* **PROVIDED INFORMATION**
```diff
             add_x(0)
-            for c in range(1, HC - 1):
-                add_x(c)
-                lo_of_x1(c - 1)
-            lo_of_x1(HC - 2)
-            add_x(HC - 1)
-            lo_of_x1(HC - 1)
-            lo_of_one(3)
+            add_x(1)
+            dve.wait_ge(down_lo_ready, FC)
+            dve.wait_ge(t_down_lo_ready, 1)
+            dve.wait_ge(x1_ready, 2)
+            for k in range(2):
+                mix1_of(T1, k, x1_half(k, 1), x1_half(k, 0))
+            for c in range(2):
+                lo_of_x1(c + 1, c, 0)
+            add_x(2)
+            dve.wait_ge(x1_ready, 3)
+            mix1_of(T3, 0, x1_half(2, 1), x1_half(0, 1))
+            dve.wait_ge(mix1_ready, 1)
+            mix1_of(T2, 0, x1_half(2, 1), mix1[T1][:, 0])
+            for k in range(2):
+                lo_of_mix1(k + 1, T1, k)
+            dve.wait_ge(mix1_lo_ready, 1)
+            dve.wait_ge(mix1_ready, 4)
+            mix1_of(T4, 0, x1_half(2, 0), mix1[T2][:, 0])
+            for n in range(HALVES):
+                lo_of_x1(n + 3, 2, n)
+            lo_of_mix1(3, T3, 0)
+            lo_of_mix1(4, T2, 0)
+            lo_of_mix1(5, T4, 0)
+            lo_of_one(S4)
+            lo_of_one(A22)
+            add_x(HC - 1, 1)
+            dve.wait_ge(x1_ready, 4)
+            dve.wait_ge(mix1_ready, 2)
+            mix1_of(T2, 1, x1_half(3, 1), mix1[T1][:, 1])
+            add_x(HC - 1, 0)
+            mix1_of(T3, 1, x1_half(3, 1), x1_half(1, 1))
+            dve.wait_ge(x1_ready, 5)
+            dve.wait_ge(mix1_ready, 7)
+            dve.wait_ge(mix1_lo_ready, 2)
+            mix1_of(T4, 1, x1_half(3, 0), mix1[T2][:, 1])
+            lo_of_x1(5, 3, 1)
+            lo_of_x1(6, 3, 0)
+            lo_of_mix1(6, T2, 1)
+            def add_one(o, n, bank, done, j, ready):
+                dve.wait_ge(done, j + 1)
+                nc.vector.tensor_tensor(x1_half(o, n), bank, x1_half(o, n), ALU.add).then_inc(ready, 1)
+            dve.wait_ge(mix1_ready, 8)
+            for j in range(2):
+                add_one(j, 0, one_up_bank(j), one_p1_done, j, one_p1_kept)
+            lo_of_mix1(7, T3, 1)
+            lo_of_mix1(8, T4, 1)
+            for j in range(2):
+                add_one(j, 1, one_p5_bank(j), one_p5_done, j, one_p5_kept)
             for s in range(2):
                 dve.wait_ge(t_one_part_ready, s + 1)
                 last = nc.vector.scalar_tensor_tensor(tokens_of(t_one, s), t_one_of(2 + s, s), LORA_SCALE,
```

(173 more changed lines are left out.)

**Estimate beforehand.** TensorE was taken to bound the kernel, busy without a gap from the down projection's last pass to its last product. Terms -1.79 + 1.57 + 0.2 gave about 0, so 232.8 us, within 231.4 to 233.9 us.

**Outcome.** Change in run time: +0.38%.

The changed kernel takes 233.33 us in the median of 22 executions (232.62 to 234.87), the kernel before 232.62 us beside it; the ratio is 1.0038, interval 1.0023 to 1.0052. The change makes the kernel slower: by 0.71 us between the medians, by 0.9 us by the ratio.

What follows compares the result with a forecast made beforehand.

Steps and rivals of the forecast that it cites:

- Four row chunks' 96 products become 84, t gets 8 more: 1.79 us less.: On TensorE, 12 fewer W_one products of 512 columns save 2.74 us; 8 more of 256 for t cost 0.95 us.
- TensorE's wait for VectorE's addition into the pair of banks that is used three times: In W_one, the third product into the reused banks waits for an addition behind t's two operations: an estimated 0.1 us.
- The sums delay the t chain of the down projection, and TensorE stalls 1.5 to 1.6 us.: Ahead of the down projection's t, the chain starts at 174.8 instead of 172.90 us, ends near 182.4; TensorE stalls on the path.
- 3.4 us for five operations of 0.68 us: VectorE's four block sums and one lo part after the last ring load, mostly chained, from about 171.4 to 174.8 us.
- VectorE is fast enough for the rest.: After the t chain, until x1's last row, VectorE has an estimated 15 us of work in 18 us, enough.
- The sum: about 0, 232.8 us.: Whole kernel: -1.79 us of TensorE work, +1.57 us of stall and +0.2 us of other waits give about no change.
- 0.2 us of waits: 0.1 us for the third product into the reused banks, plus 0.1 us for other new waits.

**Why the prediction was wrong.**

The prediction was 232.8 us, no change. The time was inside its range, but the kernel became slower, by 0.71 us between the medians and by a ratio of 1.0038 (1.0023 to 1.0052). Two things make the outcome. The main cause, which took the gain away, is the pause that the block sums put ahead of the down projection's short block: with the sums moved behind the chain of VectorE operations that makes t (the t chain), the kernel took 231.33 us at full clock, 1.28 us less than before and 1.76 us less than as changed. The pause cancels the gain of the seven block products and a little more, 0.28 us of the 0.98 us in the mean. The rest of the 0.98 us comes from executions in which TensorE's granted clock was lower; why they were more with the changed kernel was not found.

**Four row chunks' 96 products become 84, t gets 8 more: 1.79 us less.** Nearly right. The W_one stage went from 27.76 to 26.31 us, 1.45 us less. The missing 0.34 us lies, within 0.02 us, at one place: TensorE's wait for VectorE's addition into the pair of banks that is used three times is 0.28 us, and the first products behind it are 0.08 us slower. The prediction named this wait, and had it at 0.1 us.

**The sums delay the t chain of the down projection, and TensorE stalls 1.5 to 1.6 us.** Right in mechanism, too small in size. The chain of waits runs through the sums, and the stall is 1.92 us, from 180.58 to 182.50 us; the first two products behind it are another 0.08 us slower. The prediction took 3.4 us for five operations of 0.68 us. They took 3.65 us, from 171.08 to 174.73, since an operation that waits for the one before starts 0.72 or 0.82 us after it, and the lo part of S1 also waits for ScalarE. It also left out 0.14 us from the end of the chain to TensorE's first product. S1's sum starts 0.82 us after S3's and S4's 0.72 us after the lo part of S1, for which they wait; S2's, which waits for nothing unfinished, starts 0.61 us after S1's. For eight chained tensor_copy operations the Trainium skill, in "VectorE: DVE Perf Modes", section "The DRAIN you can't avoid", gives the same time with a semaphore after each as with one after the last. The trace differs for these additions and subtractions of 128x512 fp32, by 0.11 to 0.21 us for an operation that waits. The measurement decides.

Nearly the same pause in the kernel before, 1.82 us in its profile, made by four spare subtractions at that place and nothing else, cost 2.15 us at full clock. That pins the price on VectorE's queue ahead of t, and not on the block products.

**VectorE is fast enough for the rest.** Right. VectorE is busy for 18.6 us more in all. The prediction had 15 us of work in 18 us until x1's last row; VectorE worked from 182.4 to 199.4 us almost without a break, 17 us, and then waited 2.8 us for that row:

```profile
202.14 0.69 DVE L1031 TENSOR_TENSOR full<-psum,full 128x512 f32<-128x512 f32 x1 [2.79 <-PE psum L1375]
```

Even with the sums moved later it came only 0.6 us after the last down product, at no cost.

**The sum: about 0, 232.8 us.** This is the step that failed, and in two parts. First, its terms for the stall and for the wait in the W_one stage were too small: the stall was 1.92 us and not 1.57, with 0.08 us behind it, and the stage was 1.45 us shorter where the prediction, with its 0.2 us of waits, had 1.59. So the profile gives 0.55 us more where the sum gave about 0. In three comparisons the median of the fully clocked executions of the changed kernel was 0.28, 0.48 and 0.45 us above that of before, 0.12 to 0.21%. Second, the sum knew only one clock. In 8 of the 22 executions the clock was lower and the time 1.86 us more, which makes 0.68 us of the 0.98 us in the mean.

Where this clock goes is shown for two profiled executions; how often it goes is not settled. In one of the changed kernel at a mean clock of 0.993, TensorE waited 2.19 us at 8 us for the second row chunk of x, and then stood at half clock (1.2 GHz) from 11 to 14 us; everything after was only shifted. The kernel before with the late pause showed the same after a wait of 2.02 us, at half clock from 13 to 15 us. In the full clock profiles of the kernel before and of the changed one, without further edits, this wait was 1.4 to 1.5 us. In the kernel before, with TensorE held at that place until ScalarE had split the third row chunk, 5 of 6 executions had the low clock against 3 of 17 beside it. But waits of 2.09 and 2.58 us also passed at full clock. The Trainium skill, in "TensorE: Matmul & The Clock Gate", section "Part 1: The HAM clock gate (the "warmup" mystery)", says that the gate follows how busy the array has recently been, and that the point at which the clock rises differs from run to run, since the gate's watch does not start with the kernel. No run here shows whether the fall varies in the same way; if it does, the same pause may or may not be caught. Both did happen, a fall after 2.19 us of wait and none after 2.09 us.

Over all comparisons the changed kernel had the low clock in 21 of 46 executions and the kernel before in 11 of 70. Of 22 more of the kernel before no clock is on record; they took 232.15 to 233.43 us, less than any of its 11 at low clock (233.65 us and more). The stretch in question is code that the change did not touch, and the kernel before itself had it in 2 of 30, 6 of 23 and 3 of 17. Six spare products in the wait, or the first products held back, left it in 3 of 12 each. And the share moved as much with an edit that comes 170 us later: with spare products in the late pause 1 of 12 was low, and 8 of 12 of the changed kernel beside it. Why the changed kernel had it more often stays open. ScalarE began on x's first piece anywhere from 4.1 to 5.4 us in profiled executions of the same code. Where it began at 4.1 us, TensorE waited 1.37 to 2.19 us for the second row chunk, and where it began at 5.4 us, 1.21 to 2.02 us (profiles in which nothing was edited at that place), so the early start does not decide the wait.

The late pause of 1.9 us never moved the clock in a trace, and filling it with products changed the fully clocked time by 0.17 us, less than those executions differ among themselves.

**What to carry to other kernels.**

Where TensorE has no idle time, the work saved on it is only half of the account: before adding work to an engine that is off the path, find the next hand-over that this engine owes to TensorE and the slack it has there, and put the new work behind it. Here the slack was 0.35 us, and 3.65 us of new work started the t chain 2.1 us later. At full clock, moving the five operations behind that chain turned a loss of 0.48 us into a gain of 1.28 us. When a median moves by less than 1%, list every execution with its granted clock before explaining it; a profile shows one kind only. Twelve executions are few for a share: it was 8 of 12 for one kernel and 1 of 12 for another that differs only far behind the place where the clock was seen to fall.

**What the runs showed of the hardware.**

...

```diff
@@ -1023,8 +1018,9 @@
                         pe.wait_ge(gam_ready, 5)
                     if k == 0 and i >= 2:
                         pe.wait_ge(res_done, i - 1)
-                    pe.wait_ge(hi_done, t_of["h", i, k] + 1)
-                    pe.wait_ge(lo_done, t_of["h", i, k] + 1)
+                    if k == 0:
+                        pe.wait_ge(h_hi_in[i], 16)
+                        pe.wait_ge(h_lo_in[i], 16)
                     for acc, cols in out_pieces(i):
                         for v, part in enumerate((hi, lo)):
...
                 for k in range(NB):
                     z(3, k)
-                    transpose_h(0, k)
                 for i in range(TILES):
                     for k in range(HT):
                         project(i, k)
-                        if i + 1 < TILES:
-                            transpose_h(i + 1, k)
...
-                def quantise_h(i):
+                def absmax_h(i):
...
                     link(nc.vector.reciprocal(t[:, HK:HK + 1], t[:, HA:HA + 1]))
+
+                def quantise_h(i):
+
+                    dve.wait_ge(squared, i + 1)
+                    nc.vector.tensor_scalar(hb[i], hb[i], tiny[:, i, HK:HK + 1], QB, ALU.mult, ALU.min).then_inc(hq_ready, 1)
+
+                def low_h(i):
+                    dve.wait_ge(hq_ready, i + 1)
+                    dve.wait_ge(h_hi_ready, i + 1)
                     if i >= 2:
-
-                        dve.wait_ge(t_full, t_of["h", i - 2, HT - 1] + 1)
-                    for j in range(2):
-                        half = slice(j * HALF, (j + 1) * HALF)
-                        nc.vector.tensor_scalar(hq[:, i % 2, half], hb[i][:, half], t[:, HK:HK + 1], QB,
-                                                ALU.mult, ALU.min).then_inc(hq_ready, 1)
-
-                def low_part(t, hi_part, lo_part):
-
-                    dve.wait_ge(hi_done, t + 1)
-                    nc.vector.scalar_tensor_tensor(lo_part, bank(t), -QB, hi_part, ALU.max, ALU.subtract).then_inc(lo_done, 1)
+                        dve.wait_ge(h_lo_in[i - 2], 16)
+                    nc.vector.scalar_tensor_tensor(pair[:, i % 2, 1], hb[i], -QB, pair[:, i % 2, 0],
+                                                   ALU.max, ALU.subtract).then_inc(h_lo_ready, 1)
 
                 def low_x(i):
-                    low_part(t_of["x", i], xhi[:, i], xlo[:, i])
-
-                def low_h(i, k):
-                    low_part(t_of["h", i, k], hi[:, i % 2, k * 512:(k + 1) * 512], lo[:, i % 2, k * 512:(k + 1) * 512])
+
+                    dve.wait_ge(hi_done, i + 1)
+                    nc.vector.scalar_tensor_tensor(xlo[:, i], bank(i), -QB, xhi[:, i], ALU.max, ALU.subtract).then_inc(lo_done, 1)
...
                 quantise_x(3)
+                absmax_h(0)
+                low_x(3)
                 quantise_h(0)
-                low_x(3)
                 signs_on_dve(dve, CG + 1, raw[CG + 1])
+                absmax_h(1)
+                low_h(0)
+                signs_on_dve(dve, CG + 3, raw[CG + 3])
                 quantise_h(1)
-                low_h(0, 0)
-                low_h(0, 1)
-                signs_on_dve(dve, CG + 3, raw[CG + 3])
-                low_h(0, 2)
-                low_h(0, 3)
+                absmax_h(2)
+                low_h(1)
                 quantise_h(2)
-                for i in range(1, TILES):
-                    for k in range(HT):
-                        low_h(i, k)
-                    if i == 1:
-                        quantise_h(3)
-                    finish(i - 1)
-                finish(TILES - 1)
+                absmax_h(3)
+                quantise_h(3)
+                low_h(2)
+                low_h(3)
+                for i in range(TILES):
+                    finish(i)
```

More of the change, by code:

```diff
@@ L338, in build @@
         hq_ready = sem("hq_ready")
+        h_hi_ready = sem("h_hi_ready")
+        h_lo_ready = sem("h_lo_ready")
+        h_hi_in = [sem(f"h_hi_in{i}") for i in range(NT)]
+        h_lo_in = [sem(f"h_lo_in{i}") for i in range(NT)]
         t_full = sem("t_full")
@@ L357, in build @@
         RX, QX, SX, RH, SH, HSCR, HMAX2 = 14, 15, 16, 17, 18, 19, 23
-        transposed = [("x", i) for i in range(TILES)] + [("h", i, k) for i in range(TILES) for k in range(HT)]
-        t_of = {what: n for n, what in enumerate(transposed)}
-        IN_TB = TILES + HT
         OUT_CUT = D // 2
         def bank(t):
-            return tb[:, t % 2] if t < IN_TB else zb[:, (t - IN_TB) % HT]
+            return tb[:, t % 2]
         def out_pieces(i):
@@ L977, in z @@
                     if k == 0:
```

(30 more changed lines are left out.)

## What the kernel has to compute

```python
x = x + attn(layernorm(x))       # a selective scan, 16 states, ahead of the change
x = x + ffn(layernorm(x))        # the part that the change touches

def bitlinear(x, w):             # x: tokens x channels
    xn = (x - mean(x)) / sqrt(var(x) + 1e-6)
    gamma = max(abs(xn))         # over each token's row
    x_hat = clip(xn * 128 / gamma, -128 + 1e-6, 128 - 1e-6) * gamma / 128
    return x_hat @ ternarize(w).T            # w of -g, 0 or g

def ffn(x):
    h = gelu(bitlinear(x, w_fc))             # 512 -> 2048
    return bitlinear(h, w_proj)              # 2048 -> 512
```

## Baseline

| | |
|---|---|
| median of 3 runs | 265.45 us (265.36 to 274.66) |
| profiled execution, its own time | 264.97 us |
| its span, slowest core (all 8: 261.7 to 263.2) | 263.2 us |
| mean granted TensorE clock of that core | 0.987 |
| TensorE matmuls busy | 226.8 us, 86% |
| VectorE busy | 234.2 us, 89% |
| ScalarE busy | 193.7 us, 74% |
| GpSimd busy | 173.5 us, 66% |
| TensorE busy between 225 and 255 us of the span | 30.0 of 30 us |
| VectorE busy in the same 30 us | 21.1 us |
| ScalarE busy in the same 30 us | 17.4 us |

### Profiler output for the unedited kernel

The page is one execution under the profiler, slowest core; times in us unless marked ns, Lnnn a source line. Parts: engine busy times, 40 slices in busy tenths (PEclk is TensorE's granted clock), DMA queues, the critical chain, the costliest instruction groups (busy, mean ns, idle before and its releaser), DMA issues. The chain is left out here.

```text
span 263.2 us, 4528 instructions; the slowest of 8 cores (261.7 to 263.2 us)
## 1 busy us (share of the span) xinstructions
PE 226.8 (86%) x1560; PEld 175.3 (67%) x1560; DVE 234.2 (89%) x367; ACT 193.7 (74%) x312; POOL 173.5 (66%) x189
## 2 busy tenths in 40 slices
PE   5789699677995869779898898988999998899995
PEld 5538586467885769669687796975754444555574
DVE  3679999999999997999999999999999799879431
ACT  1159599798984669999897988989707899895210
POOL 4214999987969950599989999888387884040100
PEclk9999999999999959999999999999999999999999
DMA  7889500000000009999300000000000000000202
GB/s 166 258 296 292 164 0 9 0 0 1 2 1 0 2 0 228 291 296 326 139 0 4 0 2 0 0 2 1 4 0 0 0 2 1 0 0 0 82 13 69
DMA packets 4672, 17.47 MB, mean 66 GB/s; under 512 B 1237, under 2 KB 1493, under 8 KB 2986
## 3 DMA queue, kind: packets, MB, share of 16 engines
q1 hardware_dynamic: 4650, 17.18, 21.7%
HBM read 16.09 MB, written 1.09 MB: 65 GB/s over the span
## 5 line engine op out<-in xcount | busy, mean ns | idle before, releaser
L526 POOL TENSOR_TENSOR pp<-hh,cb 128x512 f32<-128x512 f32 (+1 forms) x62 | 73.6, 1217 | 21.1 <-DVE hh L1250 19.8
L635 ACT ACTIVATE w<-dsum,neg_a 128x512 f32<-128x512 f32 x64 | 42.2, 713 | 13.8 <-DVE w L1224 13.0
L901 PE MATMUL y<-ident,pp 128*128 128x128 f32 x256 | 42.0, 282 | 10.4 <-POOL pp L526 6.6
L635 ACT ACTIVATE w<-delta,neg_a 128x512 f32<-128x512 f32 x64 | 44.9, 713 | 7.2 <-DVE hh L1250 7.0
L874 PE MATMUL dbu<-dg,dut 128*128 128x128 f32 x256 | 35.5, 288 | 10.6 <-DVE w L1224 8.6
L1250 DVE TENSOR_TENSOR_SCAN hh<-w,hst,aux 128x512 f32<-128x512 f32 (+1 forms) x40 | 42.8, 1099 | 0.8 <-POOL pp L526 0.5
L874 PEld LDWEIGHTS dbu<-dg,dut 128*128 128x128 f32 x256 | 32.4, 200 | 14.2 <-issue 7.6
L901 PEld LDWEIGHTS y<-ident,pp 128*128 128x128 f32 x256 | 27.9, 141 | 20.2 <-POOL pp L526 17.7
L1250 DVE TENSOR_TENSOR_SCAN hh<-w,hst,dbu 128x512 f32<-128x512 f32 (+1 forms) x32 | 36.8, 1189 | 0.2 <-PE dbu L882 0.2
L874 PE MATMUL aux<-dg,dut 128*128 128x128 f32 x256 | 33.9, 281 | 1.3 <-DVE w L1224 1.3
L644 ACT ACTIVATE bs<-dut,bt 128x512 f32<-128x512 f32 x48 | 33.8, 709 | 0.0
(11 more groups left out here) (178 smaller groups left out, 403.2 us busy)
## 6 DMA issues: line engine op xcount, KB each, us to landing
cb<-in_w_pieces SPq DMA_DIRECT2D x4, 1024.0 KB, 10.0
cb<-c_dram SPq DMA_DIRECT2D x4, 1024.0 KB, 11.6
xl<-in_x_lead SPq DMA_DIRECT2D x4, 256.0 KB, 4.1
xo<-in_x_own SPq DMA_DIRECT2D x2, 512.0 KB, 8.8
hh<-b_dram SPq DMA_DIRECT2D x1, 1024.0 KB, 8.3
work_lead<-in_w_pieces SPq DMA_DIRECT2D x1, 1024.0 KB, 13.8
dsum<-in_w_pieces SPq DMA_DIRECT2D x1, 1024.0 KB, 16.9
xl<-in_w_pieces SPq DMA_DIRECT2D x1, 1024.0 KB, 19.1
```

* **ASSIGNMENT**
Give back, exactly as written, the stretch from the line with "The prediction was 232.8" through the line with "The measurement decides.", and no other lines from the records above.

* **TASK RESULT**
The prediction was 232.8 us, no change. The time was inside its range, but the kernel became slower, by 0.71 us between the medians and by a ratio of 1.0038 (1.0023 to 1.0052). Two things make the outcome. The main cause, which took the gain away, is the pause that the block sums put ahead of the down projection's short block: with the sums moved behind the chain of VectorE operations that makes t (the t chain), the kernel took 231.33 us at full clock, 1.28 us less than before and 1.76 us less than as changed. The pause cancels the gain of the seven block products and a little more, 0.28 us of the 0.98 us in the mean. The rest of the 0.98 us comes from executions in which TensorE's granted clock was lower; why they were more with the changed kernel was not found.

**Four row chunks' 96 products become 84, t gets 8 more: 1.79 us less.** Nearly right. The W_one stage went from 27.76 to 26.31 us, 1.45 us less. The missing 0.34 us lies, within 0.02 us, at one place: TensorE's wait for VectorE's addition into the pair of banks that is used three times is 0.28 us, and the first products behind it are 0.08 us slower. The prediction named this wait, and had it at 0.1 us.

**The sums delay the t chain of the down projection, and TensorE stalls 1.5 to 1.6 us.** Right in mechanism, too small in size. The chain of waits runs through the sums, and the stall is 1.92 us, from 180.58 to 182.50 us; the first two products behind it are another 0.08 us slower. The prediction took 3.4 us for five operations of 0.68 us. They took 3.65 us, from 171.08 to 174.73, since an operation that waits for the one before starts 0.72 or 0.82 us after it, and the lo part of S1 also waits for ScalarE. It also left out 0.14 us from the end of the chain to TensorE's first product. S1's sum starts 0.82 us after S3's and S4's 0.72 us after the lo part of S1, for which they wait; S2's, which waits for nothing unfinished, starts 0.61 us after S1's. For eight chained tensor_copy operations the Trainium skill, in "VectorE: DVE Perf Modes", section "The DRAIN you can't avoid", gives the same time with a semaphore after each as with one after the last. The trace differs for these additions and subtractions of 128x512 fp32, by 0.11 to 0.21 us for an operation that waits. The measurement decides.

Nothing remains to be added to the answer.